With the federal judiciary’s help, he has fought, blocked, terrorized immigrants and refugees in the cruelest and most relentless ways. None of the tens of millions of refugees needing homes worldwide are being admitted to America, and even legal immigration has been almost totally halted.
ICE raiding squads have terrified millions of undocumented workers, often resulting in imprisonment, separation from children, and deportation. This has delighted his supporters and horrified Democrats and progressives.
Certainly, immigration will return, if for no other reason than big business needs it to grow and provide cheap labor. The U.S. Chamber of Commerce hates helping the poor but always fights for more immigrants.
Lee has traced xenophobia all the way back to the American Revolution, and she has followed it closely through the Trump years.
Ever since Trump launched his presidential campaign, she writes, Trump vowed to beef up border security, ban Muslim immigrants, and deport every undocumented person living in the United States.
There are believed to be 11 million undocumented workers in America; he also pledged to build a massive wall along our southern border with Mexico.
He would bully Mexico into paying for it, he promised. As the Republican Party’s official nominee, his shockingly extreme and divisive views were suddenly being repeated and amplified by a growing number of voters and politicians and a mushrooming alternative far-right media verse.
Increasingly, they have entered the mainstream.
His opening theme was classically xenophobic – “Make America Great Again,” the mantra of xenophobic demagogues throughout American political history. Hatred and paranoia were patriotic once more, and not for the first time.
The idea was always the same: the whiter America was, the greater. Nativists and white nationalists heard the call. David Duke, a national leader of the Ku Klux Klan, endorsed Trump right away. Finally, he wrote.
Speaker after speaker at that convention painted an awful and frightening portrait of a country under siege by immigrant criminals, terrorists, and gang members.
Former New York City Mayor Rudy Giuliana – one of Trump’s most determined warriors and shameless liars – told the convention that Hillary Clinton would support “open borders” that would admit hordes of Syrian refugees posing as operatives but who are terrorists heading for Western Europe and the United States to kill us.
None of this turned out to be true, but Trump claimed that was because his policies worked.
It marked the first time Catch-22 would be the inspiration for American domestic and foreign policy but not the last.
U.S. Senator Jeff Sessions, the next U.S. Attorney General, falsely claimed that 350,000 people had succeeded in crossing American borders illegally “every single year.” He also blamed immigrants for taking away jobs from Americans.
We know now, and some people knew then, that almost all of Trump’s statements and the other convention speakers were either blatantly false or grossly misleading. Immigrants commit far less crime than American citizens.
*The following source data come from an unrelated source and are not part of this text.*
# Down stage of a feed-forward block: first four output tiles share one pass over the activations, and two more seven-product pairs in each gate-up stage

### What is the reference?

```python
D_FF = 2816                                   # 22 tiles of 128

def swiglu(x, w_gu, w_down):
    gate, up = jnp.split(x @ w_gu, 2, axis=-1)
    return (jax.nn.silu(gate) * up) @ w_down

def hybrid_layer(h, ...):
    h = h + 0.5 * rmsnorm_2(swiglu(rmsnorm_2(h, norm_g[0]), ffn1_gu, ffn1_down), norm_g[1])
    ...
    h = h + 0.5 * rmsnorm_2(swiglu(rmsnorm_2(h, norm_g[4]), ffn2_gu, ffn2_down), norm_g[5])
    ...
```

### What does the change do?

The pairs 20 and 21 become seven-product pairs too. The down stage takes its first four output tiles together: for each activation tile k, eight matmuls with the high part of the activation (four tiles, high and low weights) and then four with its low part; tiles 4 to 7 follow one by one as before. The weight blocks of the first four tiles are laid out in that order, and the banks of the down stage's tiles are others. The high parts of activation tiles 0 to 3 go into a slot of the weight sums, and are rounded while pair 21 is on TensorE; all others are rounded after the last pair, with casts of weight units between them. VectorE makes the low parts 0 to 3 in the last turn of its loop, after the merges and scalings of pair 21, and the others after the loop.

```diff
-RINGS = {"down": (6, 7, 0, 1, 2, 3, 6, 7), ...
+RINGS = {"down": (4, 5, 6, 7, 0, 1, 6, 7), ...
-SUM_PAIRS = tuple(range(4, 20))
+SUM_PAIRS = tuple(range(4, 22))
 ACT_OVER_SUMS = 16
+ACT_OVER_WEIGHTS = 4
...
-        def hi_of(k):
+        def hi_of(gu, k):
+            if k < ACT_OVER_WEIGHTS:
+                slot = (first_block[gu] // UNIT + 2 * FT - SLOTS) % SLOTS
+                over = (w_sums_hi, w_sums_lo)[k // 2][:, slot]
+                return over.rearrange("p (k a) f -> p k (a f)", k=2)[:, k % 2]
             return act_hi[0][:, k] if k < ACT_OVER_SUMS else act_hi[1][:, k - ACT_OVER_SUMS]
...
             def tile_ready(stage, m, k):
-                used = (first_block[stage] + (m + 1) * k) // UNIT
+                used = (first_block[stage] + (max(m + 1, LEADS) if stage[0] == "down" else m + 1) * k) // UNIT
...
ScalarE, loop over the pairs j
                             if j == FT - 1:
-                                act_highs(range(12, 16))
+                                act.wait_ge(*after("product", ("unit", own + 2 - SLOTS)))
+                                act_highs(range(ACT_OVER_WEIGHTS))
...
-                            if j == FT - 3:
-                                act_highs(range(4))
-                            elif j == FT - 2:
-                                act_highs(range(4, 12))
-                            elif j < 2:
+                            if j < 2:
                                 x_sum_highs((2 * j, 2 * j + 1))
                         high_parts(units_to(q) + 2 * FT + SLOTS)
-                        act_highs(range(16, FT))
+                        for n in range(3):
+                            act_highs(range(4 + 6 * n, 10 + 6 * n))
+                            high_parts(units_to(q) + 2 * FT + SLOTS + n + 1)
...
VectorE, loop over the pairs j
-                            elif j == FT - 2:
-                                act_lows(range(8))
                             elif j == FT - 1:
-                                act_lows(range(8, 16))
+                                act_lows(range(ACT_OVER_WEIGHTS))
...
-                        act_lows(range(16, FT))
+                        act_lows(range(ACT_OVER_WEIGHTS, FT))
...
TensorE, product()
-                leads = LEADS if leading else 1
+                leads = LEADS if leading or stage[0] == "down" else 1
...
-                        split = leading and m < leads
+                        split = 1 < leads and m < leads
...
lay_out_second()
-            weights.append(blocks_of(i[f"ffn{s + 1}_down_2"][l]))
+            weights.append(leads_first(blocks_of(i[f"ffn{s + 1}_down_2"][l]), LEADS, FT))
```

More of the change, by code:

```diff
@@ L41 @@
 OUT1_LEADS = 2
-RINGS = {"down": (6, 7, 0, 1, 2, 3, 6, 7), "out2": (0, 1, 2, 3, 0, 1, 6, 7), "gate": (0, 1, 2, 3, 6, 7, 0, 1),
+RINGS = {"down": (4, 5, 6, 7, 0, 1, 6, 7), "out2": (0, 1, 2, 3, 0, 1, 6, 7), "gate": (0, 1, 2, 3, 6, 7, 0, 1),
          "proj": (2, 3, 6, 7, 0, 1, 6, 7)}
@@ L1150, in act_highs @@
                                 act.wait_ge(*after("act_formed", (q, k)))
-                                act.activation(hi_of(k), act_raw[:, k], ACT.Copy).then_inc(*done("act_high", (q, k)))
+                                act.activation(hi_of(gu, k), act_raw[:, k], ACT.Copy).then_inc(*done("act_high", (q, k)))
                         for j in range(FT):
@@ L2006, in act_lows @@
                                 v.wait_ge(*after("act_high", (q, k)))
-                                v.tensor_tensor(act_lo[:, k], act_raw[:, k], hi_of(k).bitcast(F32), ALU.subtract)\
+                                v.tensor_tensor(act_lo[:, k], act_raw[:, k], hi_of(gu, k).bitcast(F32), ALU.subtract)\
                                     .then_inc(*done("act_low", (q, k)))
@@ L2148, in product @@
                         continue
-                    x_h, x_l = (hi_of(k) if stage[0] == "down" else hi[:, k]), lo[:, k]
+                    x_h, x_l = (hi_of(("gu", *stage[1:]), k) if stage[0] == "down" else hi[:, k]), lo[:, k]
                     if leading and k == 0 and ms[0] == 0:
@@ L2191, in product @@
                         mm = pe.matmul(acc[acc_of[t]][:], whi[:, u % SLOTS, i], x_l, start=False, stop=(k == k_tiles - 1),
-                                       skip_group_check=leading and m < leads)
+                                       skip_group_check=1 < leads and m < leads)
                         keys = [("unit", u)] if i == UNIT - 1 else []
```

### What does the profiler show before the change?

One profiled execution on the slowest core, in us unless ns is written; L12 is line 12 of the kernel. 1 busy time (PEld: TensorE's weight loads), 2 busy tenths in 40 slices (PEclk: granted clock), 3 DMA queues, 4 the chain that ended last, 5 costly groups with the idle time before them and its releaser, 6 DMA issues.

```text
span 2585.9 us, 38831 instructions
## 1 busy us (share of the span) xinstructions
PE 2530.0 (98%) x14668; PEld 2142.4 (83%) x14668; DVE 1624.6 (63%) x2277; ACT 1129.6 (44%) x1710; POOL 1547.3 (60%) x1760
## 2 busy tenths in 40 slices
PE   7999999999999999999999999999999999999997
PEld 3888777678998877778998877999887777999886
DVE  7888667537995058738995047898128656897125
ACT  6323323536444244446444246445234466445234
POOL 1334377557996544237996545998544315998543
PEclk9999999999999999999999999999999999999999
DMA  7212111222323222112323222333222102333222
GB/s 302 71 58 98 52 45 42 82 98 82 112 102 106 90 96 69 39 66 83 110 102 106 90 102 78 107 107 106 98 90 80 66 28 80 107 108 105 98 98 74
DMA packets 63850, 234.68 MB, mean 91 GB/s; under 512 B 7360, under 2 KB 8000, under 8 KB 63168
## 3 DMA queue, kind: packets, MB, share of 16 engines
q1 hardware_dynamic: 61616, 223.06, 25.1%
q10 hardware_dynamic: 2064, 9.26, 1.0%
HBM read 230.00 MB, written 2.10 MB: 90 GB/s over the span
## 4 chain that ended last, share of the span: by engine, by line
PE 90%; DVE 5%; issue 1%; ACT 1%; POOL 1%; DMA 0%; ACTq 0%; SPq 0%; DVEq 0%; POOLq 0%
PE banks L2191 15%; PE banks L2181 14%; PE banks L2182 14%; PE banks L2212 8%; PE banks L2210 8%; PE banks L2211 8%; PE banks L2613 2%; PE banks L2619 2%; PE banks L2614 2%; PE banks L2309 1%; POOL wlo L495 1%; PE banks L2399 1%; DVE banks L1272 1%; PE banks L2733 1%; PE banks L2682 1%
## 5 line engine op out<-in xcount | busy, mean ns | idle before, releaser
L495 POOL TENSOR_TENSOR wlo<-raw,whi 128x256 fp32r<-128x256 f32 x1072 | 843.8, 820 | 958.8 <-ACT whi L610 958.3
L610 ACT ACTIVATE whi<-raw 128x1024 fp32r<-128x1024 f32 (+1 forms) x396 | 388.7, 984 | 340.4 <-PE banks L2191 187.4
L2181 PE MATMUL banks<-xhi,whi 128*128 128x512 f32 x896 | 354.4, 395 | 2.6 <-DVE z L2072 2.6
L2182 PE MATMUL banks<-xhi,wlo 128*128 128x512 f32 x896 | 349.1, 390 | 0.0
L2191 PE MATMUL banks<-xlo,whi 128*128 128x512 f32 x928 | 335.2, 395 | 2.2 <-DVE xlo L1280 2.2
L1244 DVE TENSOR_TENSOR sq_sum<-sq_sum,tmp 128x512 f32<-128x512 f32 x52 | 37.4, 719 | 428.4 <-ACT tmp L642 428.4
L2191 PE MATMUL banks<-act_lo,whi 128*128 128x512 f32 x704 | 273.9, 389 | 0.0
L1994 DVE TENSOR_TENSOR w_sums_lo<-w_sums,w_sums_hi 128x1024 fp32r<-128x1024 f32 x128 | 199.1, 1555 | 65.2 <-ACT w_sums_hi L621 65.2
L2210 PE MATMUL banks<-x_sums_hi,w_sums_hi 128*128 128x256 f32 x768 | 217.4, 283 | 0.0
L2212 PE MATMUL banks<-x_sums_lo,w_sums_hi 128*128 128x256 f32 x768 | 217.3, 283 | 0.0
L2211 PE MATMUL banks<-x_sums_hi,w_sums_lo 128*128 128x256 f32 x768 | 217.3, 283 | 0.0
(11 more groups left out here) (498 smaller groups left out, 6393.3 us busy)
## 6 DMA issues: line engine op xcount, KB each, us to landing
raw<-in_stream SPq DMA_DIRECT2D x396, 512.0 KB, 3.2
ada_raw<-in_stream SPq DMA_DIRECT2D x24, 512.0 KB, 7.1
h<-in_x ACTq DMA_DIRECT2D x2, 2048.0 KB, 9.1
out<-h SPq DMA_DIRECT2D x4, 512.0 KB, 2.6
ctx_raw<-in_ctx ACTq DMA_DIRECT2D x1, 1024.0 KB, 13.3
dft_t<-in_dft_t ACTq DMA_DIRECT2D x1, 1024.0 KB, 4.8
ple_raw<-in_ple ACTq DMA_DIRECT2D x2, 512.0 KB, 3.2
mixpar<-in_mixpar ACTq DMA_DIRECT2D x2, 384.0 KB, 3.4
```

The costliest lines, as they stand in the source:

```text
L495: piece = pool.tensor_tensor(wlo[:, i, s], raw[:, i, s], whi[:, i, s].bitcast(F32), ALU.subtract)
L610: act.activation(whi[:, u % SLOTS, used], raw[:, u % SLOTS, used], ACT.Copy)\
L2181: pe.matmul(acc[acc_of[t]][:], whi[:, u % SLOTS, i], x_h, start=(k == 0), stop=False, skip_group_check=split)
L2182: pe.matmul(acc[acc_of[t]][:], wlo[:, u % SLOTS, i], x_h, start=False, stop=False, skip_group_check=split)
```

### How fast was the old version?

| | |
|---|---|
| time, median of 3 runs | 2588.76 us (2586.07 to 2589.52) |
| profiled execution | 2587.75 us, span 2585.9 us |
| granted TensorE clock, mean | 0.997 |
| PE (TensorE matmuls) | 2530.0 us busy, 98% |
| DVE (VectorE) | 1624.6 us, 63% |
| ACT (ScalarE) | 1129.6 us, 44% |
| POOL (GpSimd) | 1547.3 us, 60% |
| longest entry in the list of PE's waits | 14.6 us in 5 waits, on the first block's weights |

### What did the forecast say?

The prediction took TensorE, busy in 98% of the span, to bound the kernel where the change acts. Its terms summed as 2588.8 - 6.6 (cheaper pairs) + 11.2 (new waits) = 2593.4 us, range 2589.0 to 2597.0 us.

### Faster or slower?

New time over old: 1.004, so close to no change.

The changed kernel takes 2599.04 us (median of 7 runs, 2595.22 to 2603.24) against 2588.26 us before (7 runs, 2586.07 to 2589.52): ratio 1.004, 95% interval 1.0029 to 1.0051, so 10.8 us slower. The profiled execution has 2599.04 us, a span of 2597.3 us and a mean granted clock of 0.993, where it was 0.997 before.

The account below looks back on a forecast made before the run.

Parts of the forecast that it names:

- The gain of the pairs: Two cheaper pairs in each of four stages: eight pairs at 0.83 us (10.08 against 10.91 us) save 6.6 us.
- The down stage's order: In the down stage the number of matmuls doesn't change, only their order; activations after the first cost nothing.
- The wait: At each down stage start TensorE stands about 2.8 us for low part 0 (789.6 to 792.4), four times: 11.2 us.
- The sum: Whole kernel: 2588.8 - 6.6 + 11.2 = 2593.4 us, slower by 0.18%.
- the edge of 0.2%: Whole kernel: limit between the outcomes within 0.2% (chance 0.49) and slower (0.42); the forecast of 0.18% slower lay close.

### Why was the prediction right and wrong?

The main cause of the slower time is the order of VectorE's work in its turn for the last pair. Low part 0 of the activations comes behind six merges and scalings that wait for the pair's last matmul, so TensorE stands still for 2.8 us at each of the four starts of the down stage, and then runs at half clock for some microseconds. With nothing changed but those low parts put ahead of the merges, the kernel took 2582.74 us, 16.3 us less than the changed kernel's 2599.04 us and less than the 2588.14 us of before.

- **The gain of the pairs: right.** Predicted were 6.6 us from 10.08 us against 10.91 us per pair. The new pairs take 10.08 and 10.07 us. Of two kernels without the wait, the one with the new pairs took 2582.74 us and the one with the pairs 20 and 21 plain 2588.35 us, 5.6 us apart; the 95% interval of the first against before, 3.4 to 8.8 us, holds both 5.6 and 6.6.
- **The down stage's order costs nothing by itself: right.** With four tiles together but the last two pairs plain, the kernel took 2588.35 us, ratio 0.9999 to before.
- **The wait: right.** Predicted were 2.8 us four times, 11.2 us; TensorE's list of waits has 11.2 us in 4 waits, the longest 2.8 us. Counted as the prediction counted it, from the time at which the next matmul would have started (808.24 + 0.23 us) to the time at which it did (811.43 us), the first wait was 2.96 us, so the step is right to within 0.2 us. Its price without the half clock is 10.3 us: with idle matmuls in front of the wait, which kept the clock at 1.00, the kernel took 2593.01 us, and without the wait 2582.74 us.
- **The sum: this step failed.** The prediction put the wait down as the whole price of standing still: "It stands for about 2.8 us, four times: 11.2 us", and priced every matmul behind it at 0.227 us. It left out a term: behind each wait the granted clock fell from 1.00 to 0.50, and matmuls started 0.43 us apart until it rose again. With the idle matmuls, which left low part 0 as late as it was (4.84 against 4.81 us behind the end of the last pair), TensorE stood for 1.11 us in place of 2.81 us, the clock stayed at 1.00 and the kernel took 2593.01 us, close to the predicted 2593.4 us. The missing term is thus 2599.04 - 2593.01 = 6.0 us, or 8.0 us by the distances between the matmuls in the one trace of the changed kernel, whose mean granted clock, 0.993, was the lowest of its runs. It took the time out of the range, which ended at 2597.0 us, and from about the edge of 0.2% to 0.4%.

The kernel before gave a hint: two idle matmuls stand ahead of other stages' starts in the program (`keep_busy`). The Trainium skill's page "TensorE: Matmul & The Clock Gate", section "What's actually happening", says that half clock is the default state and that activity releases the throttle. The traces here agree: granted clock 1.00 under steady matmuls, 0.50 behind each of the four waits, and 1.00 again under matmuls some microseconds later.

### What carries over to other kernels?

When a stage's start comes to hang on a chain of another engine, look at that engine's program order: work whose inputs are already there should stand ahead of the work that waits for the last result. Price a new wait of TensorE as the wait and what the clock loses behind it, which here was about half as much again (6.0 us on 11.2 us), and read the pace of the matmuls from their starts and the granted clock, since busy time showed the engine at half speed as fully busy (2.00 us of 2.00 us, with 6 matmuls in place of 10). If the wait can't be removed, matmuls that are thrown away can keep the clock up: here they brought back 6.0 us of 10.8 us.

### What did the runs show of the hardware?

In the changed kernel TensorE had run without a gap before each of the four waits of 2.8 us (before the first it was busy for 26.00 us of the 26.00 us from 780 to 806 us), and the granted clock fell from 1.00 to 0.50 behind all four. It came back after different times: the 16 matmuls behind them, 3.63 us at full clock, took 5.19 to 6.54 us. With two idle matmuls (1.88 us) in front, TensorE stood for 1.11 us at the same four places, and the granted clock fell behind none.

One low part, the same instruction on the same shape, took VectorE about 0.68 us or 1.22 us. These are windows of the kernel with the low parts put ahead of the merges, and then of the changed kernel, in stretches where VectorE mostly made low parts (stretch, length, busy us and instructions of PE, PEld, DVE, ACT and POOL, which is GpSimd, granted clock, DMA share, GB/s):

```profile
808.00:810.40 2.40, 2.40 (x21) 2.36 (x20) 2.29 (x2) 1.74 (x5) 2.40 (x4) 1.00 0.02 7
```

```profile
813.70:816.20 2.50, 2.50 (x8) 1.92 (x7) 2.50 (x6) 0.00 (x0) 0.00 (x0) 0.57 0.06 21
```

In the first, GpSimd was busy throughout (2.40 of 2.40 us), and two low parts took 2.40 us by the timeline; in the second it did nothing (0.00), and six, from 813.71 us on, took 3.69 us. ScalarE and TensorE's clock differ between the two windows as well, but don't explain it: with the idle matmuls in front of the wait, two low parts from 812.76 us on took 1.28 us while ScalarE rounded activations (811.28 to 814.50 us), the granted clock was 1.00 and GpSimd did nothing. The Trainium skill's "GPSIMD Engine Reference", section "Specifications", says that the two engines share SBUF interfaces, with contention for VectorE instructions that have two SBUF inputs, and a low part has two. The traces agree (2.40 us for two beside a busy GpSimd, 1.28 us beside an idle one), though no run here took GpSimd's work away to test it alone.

But Trump has revised the idea of truth to his followers. Truth is no longer what is real, but what he says is real. Thus it cannot be challenged, disproven, or denied. Anyone who suggests otherwise is a “fake” person or a “loser” or an enemy.
Trump also learned that there were no consequences for lying for his followers, especially when it came to xenophobia.
The crowd at the Republican convention went wild when Trump identified immigration as one of the greatest threats to the United States, and he promised to restore America’s “immigration security.”
He was repeatedly interrupted by cheers, applause, and chants of “Build The Wall,” which became a successful Presidential campaign’s trademark cheer.
The immigration story I grew up with was of a generous and tolerant nation opening up its arms to the suffering of the poor and needy.
We were a melting pot, leading the world in immigration and refuge, a country that valued its image as a haven for refugees. Politicians referred to us as a “nation of immigrants.”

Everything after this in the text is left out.